_Work required_
Word for word, copy the records that follow.

_Data section_

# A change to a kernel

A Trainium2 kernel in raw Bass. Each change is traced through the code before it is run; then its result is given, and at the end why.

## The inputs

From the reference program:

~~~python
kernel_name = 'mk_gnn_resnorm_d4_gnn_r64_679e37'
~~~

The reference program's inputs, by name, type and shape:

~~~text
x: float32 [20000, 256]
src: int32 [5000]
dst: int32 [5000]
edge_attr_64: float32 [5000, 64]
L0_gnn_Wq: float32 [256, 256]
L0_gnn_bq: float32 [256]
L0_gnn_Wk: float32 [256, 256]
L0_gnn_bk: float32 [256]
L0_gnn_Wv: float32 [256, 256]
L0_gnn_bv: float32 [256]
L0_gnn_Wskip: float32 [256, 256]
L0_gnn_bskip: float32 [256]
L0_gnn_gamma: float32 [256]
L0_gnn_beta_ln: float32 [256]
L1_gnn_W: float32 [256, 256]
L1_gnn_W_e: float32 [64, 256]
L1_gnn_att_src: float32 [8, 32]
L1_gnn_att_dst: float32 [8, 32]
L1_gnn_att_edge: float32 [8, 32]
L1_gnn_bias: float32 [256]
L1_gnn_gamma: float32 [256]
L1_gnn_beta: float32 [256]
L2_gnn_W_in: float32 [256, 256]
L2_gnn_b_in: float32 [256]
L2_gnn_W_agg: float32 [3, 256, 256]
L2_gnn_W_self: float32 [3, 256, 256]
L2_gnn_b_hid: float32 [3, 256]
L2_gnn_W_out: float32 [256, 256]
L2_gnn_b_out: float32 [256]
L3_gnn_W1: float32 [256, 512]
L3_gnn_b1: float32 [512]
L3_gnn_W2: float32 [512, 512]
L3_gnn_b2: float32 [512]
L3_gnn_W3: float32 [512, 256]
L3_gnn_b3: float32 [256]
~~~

_Task output_
# A change to a kernel

A Trainium2 kernel in raw Bass. Each change is traced through the code before it is run; then its result is given, and at the end why.

## The inputs

From the reference program:

~~~python
kernel_name = 'mk_gnn_resnorm_d4_gnn_r64_679e37'
~~~

The reference program's inputs, by name, type and shape:

~~~text
x: float32 [20000, 256]
src: int32 [5000]
dst: int32 [5000]
edge_attr_64: float32 [5000, 64]
L0_gnn_Wq: float32 [256, 256]
L0_gnn_bq: float32 [256]
L0_gnn_Wk: float32 [256, 256]
L0_gnn_bk: float32 [256]
L0_gnn_Wv: float32 [256, 256]
L0_gnn_bv: float32 [256]
L0_gnn_Wskip: float32 [256, 256]
L0_gnn_bskip: float32 [256]
L0_gnn_gamma: float32 [256]
L0_gnn_beta_ln: float32 [256]
L1_gnn_W: float32 [256, 256]
L1_gnn_W_e: float32 [64, 256]
L1_gnn_att_src: float32 [8, 32]
L1_gnn_att_dst: float32 [8, 32]
L1_gnn_att_edge: float32 [8, 32]
L1_gnn_bias: float32 [256]
L1_gnn_gamma: float32 [256]
L1_gnn_beta: float32 [256]
L2_gnn_W_in: float32 [256, 256]
L2_gnn_b_in: float32 [256]
L2_gnn_W_agg: float32 [3, 256, 256]
L2_gnn_W_self: float32 [3, 256, 256]
L2_gnn_b_hid: float32 [3, 256]
L2_gnn_W_out: float32 [256, 256]
L2_gnn_b_out: float32 [256]
L3_gnn_W1: float32 [256, 512]
L3_gnn_b1: float32 [512]
L3_gnn_W2: float32 [512, 512]
L3_gnn_b2: float32 [512]
L3_gnn_W3: float32 [512, 256]
L3_gnn_b3: float32 [256]
~~~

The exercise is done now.